Тут сейчас в Коломые живет Площак. Теперь Курлява вернулся из России, тот, что был ещё при немцах уездным. Василий Курлява, чьи подпольные издания я читал еще в 1942 году, будучи двенадцатилетним парнем. Он теперь в Коломые живет, вернулся из России. Он тоже два раза сидел. Потому что раз его поймали как надрайонового, но под чужой фамилией.

В. О.: А приговор 1960 года у Вас сохранился?

И. К.: Нет, нет.

Что странно, что против меня применили бактериологическое оружие — за научную гипотезу! Но это очень сильная гипотеза. Потому что Антскую державу все знают. А что это то же самое, что Троянь — до этого никто не додумался, а это та же штука. И что анты по-нашему — это присягнувшие, а буквально — побратимы между собой. Анты по-тюркски — побратимы, так можно перевести, а укры — то же самое по-санскритски.

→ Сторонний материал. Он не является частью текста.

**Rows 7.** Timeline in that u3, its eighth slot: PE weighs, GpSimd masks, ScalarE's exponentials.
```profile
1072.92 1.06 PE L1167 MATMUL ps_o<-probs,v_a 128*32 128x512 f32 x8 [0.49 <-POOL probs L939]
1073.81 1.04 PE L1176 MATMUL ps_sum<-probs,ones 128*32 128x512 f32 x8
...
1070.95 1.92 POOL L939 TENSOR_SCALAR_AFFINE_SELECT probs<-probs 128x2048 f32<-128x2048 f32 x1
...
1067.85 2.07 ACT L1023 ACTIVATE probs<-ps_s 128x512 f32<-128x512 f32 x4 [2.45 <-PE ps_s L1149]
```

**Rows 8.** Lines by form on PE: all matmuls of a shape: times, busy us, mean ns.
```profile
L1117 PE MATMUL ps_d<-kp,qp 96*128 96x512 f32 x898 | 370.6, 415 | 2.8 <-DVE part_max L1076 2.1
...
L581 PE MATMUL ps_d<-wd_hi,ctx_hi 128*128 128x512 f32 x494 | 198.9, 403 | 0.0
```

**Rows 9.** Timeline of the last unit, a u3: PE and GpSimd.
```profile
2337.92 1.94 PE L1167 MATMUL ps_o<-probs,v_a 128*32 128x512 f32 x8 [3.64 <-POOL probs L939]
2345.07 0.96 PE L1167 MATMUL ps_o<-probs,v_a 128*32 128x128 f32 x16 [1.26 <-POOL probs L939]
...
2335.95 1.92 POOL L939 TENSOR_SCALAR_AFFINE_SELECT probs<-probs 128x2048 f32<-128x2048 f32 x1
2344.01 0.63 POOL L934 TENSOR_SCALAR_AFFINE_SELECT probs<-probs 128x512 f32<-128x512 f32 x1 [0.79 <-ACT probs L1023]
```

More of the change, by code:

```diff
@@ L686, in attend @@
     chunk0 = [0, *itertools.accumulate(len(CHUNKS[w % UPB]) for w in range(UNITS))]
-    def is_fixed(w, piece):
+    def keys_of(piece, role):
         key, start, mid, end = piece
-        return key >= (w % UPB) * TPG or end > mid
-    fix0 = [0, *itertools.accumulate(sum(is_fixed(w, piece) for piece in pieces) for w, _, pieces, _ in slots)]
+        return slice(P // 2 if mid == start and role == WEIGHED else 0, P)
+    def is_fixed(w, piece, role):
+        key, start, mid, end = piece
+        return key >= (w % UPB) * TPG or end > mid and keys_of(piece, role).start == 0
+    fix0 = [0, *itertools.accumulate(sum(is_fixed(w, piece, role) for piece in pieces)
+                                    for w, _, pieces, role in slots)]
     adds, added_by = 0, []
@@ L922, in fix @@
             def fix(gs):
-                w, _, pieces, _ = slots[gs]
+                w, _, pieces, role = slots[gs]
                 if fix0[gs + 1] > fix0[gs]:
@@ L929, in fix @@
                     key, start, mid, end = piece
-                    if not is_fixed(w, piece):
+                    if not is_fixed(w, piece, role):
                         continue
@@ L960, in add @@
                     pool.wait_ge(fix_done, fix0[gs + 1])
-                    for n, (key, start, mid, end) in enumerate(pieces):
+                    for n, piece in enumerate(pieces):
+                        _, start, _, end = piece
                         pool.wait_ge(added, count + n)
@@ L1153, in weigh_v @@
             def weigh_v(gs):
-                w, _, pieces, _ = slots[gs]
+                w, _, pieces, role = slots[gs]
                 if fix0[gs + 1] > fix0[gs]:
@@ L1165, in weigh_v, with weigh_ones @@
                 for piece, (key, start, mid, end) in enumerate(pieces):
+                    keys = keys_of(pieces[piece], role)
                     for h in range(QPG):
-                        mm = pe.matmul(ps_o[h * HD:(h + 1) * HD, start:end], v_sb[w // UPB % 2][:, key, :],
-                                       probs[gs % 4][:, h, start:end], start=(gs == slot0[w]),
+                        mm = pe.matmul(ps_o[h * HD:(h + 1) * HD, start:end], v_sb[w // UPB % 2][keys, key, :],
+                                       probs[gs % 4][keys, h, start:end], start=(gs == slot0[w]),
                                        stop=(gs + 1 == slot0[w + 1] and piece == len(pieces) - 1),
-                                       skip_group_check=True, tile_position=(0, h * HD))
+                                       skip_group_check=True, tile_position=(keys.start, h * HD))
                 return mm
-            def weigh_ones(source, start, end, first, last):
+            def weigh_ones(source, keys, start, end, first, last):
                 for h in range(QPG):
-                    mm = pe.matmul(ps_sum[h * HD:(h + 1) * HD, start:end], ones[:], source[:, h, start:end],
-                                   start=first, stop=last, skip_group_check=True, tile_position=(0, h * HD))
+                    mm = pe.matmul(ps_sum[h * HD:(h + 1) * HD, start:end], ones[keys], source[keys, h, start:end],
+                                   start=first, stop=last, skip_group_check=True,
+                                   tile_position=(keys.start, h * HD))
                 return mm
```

Итак, Украина — это «земля побратимов».

В. О.: Это интересная гипотеза!

И. К.: Вот у меня напечатаны статьи на эту тему. Так за это следует человека убивать? Можно дискутировать и доказать, что это не так, а не вызывать инфаркт.

В. О.: Ну, это понятно, с кем Вы имели дело!

И. К.: Вы знаете, в чем они промахнулись? Они бы меня там повесили, я бы им отпора не дал, я маленький, куда я? А они такие два высоких, здоровых. Они бы меня повесили на тех ивах и сказали бы, что я сам повесился по какому-то случаю. Если бы я ходил и ждал, что они напечатают в том «Жовтне». Но это не вышло.

В. О.: Интересно, были ли те статьи опубликованы за рубежом?

И. К.: Да. Сразу в 1984 году в первых месяцах одна статья и вторая в лондонском журнале «Визвольний шлях». Я там очень много печатался. И в этом году, между прочим, в восьмом номере есть моя статья о 1959 годе. Называется «Год на Большой Украине». О годе моего пребывания на воле на нашей Украине, с 1958 по 1960 годы. «Год на Большой Украине» вышел в этом году в восьмом номере «Визвольного шляху».

В. О.: Хорошо. Я где-нибудь могу найти эти номера. Я Вам благодарен.

Это был пан Игорь Кичак, 21 марта 2000 года в городе Коломые в доме Мирослава Симчича. Записал Василий Овсиенко. Харьковская правозащитная группа.

Кичак Игорь Иосифович. Снимок В. Овсиенко 21.03. 2000.